Segment Start: The input

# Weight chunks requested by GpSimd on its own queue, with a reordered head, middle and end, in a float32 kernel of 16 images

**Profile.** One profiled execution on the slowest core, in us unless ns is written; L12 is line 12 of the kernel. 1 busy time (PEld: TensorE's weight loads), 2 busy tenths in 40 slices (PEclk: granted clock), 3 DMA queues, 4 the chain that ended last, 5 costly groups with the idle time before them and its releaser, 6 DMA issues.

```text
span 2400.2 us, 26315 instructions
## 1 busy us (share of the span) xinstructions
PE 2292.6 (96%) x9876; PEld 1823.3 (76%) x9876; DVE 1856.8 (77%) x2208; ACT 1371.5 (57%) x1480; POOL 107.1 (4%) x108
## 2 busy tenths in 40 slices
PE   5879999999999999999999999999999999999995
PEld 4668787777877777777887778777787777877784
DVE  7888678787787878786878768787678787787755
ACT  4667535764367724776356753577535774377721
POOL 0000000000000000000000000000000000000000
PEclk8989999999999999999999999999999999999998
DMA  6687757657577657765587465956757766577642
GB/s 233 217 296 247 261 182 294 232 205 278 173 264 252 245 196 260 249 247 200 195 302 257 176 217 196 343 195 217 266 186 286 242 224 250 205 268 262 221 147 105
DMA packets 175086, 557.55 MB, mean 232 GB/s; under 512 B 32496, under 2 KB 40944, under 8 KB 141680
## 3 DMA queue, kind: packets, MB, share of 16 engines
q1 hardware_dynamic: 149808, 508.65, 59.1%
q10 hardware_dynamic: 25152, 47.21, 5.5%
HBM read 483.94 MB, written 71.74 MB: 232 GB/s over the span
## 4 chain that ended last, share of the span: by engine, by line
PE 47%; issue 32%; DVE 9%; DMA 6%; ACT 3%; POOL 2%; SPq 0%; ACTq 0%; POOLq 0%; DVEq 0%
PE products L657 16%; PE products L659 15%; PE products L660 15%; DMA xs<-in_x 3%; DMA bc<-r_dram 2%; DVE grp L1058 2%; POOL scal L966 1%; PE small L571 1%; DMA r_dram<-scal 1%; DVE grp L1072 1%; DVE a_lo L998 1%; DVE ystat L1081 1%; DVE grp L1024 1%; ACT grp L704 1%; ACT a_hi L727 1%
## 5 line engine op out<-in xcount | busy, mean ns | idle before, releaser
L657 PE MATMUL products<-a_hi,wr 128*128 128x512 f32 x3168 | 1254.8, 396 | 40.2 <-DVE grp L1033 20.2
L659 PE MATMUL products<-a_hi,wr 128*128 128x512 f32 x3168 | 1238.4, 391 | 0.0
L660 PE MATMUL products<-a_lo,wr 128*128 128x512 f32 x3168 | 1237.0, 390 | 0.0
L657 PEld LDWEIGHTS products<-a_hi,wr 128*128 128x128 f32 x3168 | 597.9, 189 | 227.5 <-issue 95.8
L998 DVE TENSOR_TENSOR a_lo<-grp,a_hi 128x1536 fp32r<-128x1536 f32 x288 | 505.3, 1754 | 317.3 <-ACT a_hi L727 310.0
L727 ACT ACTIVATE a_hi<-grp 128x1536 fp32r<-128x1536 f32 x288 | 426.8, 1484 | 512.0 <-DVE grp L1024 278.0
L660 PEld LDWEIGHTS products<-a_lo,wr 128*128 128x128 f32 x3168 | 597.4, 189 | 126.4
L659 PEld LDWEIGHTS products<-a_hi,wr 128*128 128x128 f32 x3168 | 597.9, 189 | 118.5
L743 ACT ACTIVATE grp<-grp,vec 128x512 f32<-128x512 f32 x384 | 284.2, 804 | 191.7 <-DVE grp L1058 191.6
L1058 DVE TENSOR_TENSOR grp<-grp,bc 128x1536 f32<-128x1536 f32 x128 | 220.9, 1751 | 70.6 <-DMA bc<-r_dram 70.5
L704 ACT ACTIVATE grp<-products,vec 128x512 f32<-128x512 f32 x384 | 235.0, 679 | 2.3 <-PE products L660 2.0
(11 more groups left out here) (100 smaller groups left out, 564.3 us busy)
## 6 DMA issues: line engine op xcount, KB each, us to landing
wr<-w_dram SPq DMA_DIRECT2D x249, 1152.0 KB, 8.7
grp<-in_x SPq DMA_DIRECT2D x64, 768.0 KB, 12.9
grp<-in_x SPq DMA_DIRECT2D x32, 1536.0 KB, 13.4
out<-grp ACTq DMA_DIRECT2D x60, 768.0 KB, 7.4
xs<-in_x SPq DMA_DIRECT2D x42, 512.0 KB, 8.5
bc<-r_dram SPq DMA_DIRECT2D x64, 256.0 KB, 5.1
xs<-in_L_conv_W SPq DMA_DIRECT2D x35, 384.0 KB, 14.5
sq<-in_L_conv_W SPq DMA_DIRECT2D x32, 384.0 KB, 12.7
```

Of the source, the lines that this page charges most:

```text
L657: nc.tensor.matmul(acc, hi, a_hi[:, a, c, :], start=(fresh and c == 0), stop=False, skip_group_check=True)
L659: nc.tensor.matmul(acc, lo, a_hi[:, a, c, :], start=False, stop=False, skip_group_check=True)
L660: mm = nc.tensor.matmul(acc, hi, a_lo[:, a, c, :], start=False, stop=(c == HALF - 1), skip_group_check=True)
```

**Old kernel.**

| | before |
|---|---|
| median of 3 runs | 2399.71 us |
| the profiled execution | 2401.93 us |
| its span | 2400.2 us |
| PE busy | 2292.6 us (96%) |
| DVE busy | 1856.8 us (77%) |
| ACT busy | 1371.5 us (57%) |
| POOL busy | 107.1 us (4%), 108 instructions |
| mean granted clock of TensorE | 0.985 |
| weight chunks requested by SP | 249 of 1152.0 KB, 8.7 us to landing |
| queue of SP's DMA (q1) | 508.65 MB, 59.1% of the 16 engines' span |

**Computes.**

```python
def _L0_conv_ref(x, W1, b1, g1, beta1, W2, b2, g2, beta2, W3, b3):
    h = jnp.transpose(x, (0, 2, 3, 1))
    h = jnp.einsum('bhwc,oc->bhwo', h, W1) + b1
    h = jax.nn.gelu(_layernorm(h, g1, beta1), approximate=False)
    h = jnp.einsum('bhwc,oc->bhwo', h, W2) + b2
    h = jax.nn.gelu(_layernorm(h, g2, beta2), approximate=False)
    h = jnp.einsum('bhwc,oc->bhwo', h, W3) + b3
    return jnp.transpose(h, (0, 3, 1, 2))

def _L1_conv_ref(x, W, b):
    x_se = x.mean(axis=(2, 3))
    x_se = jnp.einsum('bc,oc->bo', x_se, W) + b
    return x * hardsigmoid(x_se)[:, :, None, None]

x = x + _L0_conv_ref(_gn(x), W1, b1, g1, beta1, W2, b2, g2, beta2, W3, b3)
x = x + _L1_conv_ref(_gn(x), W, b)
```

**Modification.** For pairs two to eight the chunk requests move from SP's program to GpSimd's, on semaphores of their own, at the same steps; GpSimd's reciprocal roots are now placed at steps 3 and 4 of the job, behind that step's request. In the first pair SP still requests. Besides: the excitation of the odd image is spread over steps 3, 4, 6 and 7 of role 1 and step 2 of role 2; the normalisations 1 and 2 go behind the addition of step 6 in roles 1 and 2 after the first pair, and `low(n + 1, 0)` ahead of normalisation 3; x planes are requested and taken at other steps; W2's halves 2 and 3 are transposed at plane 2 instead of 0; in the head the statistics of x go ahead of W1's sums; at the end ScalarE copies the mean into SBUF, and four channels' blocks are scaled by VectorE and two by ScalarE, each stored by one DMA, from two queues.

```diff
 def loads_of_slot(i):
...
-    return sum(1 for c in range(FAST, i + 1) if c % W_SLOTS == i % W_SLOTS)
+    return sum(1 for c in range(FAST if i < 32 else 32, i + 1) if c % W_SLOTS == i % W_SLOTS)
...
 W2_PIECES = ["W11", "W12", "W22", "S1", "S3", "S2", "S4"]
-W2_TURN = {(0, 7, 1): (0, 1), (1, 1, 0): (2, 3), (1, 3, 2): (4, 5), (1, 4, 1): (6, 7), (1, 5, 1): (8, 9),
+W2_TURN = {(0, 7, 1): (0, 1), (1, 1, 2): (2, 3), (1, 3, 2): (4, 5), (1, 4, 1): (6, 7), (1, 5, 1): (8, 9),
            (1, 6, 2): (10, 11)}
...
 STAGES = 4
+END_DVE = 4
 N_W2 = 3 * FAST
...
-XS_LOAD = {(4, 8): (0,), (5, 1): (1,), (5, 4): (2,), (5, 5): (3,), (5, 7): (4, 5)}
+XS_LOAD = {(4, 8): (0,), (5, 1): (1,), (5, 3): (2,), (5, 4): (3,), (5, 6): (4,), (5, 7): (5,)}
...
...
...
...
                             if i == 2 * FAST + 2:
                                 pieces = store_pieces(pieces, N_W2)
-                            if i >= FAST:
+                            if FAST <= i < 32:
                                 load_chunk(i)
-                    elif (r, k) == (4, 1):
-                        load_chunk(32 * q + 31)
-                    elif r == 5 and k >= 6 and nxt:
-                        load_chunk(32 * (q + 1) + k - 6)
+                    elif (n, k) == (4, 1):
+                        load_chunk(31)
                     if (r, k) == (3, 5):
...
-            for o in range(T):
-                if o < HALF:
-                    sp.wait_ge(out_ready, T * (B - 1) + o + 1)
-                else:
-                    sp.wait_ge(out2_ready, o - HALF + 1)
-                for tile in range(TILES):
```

Segment End: The input

▶ **Task goal**
Filter the lines above, keeping each one that contains the string "LDWEIGHTS".

▶ **Result for this task**
L657 PEld LDWEIGHTS products<-a_hi,wr 128*128 128x128 f32 x3168 | 597.9, 189 | 227.5 <-issue 95.8
L660 PEld LDWEIGHTS products<-a_lo,wr 128*128 128x128 f32 x3168 | 597.4, 189 | 126.4
L659 PEld LDWEIGHTS products<-a_hi,wr 128*128 128x128 f32 x3168 | 597.9, 189 | 118.5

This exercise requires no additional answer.